Think of Scoop Health as your cat’s safety net in the litter tray. Catching potential problems sooner can save on vet bills and anxiety levels. 

For more information, check out Scoop Health here.

Scoop Planet

In a nutshell, Scoop Planet is cat litter that saves the world. We created it because we wanted to make a litter that sticks its middle finger up to the clay litters out there. 

Clay litter is strip-mined which causes pollution, loss of habitats and erosion of natural landscapes. Scoop Planet saves the environment by giving a second life to 100% natural plant-based leftovers rescued from the food industry.

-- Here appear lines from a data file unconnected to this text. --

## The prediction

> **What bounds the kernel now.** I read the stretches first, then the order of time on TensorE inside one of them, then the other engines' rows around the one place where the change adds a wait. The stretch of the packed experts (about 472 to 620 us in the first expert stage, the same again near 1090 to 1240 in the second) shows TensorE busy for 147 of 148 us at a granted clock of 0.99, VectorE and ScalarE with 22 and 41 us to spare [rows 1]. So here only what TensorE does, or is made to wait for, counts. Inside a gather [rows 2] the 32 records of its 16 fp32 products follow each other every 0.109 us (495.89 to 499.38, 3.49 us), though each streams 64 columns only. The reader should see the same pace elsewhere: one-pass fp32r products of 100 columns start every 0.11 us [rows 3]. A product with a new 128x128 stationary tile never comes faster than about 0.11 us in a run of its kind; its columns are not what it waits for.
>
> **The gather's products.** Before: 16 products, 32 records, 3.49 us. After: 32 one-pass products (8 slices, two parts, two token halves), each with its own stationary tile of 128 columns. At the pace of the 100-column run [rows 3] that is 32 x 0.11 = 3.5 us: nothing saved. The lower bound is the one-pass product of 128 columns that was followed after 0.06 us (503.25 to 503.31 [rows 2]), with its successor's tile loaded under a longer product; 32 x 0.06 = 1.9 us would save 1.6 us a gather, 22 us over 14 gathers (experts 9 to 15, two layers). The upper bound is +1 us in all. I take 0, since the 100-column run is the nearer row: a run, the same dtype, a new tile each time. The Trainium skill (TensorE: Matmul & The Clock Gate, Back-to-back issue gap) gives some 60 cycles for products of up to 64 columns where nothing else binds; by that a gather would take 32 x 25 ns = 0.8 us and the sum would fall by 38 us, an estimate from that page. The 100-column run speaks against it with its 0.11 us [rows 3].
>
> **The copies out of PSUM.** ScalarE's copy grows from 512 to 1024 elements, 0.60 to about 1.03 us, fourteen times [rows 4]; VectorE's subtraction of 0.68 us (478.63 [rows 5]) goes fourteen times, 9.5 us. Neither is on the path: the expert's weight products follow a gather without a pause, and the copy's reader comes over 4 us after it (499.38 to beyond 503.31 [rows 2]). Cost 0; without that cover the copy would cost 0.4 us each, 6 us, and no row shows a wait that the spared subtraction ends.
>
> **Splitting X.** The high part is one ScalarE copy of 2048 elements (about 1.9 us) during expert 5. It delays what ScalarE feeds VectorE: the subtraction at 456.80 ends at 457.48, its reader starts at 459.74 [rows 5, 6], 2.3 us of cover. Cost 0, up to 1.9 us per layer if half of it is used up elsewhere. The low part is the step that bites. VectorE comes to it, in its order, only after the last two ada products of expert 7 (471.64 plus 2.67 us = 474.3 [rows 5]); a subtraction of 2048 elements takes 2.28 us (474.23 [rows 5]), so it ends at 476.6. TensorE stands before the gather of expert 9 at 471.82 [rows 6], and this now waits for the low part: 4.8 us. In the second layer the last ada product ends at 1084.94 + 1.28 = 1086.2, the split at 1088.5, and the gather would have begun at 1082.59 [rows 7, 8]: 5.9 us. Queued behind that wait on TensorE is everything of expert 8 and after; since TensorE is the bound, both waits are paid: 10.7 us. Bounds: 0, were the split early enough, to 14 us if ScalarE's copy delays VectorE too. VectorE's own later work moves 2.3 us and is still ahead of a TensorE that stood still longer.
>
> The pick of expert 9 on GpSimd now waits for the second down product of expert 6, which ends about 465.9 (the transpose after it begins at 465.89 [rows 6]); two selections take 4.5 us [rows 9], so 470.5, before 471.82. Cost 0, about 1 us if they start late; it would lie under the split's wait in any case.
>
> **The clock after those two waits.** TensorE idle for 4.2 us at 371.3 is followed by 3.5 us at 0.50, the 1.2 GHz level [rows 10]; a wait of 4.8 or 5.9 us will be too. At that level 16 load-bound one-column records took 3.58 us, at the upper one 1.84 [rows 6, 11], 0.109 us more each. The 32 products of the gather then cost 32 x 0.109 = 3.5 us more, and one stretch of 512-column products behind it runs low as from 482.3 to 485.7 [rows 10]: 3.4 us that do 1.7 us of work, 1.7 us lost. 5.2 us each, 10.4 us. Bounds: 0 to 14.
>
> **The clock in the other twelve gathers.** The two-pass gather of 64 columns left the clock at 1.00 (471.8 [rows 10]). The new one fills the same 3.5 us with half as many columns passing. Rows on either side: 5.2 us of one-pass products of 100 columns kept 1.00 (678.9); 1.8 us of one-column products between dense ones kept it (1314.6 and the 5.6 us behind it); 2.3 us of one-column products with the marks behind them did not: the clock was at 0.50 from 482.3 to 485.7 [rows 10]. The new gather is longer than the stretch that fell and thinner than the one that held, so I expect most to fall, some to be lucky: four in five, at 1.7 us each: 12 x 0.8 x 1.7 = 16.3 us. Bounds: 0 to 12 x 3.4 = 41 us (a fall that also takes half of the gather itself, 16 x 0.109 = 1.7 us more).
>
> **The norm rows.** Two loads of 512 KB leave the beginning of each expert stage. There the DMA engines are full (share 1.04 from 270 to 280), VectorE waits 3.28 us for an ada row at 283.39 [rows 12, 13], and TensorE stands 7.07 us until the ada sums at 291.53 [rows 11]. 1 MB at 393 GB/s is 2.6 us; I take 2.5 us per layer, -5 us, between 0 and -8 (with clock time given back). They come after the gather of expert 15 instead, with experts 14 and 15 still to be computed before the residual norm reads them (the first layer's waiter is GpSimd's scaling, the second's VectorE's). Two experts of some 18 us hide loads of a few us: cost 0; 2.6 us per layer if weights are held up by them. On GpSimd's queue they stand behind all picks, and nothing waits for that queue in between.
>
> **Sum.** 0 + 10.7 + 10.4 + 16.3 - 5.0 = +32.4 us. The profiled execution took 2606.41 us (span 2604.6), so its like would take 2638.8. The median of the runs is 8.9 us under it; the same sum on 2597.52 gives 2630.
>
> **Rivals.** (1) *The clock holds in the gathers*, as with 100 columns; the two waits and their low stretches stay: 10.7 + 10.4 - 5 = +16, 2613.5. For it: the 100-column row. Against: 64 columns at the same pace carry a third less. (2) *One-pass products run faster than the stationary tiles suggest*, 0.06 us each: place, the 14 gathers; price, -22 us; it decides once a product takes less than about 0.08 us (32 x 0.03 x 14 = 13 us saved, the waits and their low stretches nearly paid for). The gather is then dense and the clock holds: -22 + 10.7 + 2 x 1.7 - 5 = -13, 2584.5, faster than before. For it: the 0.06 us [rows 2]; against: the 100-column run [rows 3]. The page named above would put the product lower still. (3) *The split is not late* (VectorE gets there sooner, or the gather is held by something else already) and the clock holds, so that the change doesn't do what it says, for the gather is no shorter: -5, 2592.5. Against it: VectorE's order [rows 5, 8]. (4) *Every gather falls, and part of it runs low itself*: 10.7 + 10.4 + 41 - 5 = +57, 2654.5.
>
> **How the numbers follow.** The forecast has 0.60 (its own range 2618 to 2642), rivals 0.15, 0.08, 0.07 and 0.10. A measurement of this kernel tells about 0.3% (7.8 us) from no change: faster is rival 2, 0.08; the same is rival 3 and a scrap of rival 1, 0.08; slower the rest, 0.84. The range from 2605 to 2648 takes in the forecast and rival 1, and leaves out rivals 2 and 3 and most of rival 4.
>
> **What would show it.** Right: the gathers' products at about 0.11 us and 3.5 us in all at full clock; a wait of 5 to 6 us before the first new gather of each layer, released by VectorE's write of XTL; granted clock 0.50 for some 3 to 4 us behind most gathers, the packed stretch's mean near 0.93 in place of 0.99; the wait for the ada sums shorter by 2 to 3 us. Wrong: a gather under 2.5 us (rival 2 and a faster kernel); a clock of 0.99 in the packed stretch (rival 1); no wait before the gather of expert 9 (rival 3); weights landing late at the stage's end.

As a natural litter, Scoop Planet is a fast-clumping hero. It’s very effective at eliminating odour and we also created a formulation that’s non-tracking (avoiding any rogue pawprints round the house). While clay litter will stick around for thousands of years and outlive us all, Scoop Planet is 100% biodegradable, leaving this world without a trace. We think that’s exactly what this planet needs.

To find out more, check out Scoop Planet here.

Still got litter questions?

You’ve done it. You successfully navigated the wild world of cat litter and found the right choice for you. Thought we’d round it all off with the answers to a couple of questions we get asked all the time. Check out our Litter Tray 101 for even more litter FAQs.

How many litter trays do I need?

Best practice is to have one litter box per cat, plus one extra. This makes sure everyone has enough space to access clean litter. The extra box is also useful for giving cats an alternative location when they need to go, avoiding the risk of accidents on your favourite rug. Because cat pee never quite comes out again, does it?

Do I even need to use cat litter?

You might be wondering why you can’t just let your cat go au naturel and use the toilet in the great outdoors while meowing the hills are alive with the sound of music.

Even if your cat loves being outside (and has that kind of vocal range), vets universally recommend giving them the options of an indoor litter tray. 

There are many situations where your cat might prefer to use a tray. Maybe it's raining outside and they want to stay dry; perhaps you're away from home and unable to let them out. Holding in urine is painful and unhealthy so it’s important to give your cat a hygienic way to empty their bladder indoors. 

So splash out on that litter tray… That way, you’ll avoid your cat splashing out all over the carpet.